About this exercise: Only the lines from the one containing "Exp gives 0." through the one containing "this is harmless." should be printed, exactly as they appear below, with both ends included.

#### Records for this task ####

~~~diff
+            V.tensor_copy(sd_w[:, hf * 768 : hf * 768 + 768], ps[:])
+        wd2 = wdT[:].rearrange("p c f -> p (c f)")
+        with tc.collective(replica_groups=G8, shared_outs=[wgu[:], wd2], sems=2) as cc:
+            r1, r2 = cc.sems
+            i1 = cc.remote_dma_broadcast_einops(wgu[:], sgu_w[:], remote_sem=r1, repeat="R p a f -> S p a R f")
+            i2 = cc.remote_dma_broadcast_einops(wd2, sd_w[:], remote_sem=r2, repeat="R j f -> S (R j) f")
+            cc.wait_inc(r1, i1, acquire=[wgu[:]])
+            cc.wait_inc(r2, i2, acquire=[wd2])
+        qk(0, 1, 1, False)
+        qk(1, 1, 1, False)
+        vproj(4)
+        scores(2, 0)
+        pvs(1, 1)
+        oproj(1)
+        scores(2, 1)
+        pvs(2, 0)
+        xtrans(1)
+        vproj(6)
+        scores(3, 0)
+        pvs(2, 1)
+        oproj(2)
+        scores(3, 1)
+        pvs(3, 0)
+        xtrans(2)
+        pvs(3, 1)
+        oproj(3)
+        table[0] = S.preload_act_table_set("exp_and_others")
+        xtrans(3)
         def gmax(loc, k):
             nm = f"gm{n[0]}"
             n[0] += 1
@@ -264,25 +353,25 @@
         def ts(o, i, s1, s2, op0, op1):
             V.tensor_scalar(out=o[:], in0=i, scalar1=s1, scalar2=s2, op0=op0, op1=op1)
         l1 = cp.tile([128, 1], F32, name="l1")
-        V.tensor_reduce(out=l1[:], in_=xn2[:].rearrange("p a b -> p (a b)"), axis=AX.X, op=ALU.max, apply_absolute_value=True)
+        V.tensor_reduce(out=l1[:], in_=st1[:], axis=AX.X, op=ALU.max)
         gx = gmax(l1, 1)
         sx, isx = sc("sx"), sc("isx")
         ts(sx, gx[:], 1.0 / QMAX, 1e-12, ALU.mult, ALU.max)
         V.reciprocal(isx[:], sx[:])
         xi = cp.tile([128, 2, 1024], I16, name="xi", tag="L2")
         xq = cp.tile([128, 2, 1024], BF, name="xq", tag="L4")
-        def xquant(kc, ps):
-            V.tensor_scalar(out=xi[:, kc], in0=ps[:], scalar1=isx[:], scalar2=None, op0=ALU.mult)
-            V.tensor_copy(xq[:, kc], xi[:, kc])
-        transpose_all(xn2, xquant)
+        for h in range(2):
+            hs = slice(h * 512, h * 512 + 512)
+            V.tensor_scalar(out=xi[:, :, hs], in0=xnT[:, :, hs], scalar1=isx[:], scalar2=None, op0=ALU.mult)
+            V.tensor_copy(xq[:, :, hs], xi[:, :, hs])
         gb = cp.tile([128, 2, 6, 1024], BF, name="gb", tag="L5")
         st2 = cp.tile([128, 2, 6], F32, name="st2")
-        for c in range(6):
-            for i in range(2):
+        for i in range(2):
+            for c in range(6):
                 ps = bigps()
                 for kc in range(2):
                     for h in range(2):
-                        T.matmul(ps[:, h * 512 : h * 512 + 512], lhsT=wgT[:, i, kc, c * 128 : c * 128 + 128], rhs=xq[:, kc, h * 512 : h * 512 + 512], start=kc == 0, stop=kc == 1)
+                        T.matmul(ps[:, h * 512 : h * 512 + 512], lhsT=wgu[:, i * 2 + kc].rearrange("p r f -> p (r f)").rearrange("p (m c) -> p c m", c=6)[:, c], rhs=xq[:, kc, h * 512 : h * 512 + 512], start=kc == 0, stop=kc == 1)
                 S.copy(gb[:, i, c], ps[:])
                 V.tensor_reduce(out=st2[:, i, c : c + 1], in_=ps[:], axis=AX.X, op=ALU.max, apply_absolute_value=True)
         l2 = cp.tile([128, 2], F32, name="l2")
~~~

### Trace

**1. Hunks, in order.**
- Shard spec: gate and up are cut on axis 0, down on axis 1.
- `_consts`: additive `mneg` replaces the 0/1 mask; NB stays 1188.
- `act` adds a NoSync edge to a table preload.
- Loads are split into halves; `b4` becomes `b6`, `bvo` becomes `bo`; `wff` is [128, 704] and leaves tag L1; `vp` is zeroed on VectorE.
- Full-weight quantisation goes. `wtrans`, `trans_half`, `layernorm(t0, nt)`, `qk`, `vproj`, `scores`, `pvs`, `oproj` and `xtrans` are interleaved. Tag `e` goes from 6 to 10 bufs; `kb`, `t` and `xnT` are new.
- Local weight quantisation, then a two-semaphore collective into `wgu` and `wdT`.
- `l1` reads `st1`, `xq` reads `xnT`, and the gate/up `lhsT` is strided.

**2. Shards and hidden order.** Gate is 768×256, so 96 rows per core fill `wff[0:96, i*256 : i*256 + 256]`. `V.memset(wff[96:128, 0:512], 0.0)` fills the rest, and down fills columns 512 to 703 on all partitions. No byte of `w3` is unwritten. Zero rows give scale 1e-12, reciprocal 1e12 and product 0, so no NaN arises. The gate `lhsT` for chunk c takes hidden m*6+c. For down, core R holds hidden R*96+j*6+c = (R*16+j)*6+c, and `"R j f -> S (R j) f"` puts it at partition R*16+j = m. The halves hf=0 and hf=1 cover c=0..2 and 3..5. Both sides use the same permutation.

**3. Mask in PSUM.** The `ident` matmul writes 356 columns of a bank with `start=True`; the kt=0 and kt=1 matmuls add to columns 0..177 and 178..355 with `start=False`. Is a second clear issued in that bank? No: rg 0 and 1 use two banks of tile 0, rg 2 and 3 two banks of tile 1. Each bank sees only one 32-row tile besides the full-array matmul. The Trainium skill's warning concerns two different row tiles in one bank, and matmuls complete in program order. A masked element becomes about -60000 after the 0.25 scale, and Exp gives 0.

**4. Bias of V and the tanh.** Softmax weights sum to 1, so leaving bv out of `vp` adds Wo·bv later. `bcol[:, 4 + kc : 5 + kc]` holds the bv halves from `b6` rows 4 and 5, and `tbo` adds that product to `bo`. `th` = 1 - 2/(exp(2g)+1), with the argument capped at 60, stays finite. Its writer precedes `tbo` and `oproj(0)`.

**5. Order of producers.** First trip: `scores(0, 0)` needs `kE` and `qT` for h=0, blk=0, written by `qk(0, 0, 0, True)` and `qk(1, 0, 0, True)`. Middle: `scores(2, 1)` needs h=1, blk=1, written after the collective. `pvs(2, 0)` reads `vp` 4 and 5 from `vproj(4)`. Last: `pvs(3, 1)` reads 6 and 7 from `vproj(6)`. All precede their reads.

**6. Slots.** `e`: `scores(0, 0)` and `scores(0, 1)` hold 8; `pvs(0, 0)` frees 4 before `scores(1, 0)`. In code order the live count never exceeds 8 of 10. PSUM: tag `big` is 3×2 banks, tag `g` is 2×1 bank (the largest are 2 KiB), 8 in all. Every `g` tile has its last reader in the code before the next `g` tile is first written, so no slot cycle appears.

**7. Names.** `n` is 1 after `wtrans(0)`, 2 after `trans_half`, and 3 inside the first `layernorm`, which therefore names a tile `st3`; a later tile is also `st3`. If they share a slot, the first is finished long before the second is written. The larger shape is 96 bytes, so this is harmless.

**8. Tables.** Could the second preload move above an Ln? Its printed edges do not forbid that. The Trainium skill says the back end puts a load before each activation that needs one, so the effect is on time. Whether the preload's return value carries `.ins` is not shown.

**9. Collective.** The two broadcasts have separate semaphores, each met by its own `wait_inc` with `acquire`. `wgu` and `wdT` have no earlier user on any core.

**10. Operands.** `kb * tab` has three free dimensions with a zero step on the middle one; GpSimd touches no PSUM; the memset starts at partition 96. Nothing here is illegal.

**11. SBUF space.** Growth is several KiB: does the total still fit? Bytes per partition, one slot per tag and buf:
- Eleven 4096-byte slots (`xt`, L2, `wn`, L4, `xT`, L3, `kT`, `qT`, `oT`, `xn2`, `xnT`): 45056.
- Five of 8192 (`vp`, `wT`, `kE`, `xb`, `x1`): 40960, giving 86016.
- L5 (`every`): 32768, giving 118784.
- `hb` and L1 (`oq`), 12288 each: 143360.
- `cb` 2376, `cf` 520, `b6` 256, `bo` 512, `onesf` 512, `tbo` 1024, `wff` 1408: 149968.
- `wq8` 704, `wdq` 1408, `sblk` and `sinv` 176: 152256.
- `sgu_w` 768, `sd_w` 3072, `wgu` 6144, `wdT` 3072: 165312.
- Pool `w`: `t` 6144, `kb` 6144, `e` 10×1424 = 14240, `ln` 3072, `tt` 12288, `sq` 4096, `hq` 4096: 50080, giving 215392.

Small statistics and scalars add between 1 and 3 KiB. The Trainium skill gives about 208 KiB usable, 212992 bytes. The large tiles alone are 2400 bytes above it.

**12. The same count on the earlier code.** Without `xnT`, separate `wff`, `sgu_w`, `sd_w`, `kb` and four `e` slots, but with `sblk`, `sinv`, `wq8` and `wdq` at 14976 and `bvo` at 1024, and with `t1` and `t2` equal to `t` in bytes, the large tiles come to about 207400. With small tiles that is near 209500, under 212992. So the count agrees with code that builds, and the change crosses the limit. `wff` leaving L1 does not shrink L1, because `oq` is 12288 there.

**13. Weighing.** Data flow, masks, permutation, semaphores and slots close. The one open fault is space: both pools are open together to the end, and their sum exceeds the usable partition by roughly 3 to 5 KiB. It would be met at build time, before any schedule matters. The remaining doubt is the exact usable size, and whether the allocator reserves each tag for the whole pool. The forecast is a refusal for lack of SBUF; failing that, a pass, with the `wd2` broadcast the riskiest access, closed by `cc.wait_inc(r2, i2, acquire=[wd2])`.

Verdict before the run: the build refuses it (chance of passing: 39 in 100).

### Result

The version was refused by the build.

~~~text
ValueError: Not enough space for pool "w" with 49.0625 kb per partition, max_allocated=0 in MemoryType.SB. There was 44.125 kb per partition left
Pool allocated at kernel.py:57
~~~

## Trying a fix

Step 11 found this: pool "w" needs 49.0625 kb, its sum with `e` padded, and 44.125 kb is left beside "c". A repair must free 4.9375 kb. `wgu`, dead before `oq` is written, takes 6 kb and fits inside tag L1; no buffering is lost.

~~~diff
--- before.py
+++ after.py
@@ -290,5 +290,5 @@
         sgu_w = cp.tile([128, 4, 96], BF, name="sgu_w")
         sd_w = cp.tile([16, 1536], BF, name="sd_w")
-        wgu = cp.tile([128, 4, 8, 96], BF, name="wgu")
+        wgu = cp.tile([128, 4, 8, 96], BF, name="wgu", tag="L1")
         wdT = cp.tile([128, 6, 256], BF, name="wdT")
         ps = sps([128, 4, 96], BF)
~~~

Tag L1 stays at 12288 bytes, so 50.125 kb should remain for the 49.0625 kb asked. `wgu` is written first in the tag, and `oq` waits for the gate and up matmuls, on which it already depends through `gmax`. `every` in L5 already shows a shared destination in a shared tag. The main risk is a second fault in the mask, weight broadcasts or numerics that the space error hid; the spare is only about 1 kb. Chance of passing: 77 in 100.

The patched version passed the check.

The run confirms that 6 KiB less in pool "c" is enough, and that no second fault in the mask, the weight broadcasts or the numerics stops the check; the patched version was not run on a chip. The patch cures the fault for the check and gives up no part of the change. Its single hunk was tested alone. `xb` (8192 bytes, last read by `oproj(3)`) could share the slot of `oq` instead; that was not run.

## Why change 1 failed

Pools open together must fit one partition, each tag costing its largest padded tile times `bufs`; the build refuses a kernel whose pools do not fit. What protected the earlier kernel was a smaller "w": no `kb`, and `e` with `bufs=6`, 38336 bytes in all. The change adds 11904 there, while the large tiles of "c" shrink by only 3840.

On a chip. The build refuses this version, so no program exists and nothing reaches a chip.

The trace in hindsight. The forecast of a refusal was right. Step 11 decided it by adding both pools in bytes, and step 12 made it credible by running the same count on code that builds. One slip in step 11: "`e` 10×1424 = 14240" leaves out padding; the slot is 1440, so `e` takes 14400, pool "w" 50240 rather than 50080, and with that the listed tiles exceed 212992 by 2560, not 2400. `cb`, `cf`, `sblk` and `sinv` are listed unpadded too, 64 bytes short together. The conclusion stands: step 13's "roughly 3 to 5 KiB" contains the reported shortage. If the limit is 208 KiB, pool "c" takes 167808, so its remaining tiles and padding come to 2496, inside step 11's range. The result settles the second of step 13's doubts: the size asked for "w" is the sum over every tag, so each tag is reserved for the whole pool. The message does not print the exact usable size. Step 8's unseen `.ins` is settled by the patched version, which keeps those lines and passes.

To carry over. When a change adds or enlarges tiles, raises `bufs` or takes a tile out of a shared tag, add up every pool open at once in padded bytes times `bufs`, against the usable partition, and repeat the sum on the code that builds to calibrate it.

####

Solution for this problem:
**3. Mask in PSUM.** The `ident` matmul writes 356 columns of a bank with `start=True`; the kt=0 and kt=1 matmuls add to columns 0..177 and 178..355 with `start=False`. Is a second clear issued in that bank? No: rg 0 and 1 use two banks of tile 0, rg 2 and 3 two banks of tile 1. Each bank sees only one 32-row tile besides the full-array matmul. The Trainium skill's warning concerns two different row tiles in one bank, and matmuls complete in program order. A masked element becomes about -60000 after the 0.25 scale, and Exp gives 0.

**4. Bias of V and the tanh.** Softmax weights sum to 1, so leaving bv out of `vp` adds Wo·bv later. `bcol[:, 4 + kc : 5 + kc]` holds the bv halves from `b6` rows 4 and 5, and `tbo` adds that product to `bo`. `th` = 1 - 2/(exp(2g)+1), with the argument capped at 60, stays finite. Its writer precedes `tbo` and `oproj(0)`.

**5. Order of producers.** First trip: `scores(0, 0)` needs `kE` and `qT` for h=0, blk=0, written by `qk(0, 0, 0, True)` and `qk(1, 0, 0, True)`. Middle: `scores(2, 1)` needs h=1, blk=1, written after the collective. `pvs(2, 0)` reads `vp` 4 and 5 from `vproj(4)`. Last: `pvs(3, 1)` reads 6 and 7 from `vproj(6)`. All precede their reads.

**6. Slots.** `e`: `scores(0, 0)` and `scores(0, 1)` hold 8; `pvs(0, 0)` frees 4 before `scores(1, 0)`. In code order the live count never exceeds 8 of 10. PSUM: tag `big` is 3×2 banks, tag `g` is 2×1 bank (the largest are 2 KiB), 8 in all. Every `g` tile has its last reader in the code before the next `g` tile is first written, so no slot cycle appears.

**7. Names.** `n` is 1 after `wtrans(0)`, 2 after `trans_half`, and 3 inside the first `layernorm`, which therefore names a tile `st3`; a later tile is also `st3`. If they share a slot, the first is finished long before the second is written. The larger shape is 96 bytes, so this is harmless.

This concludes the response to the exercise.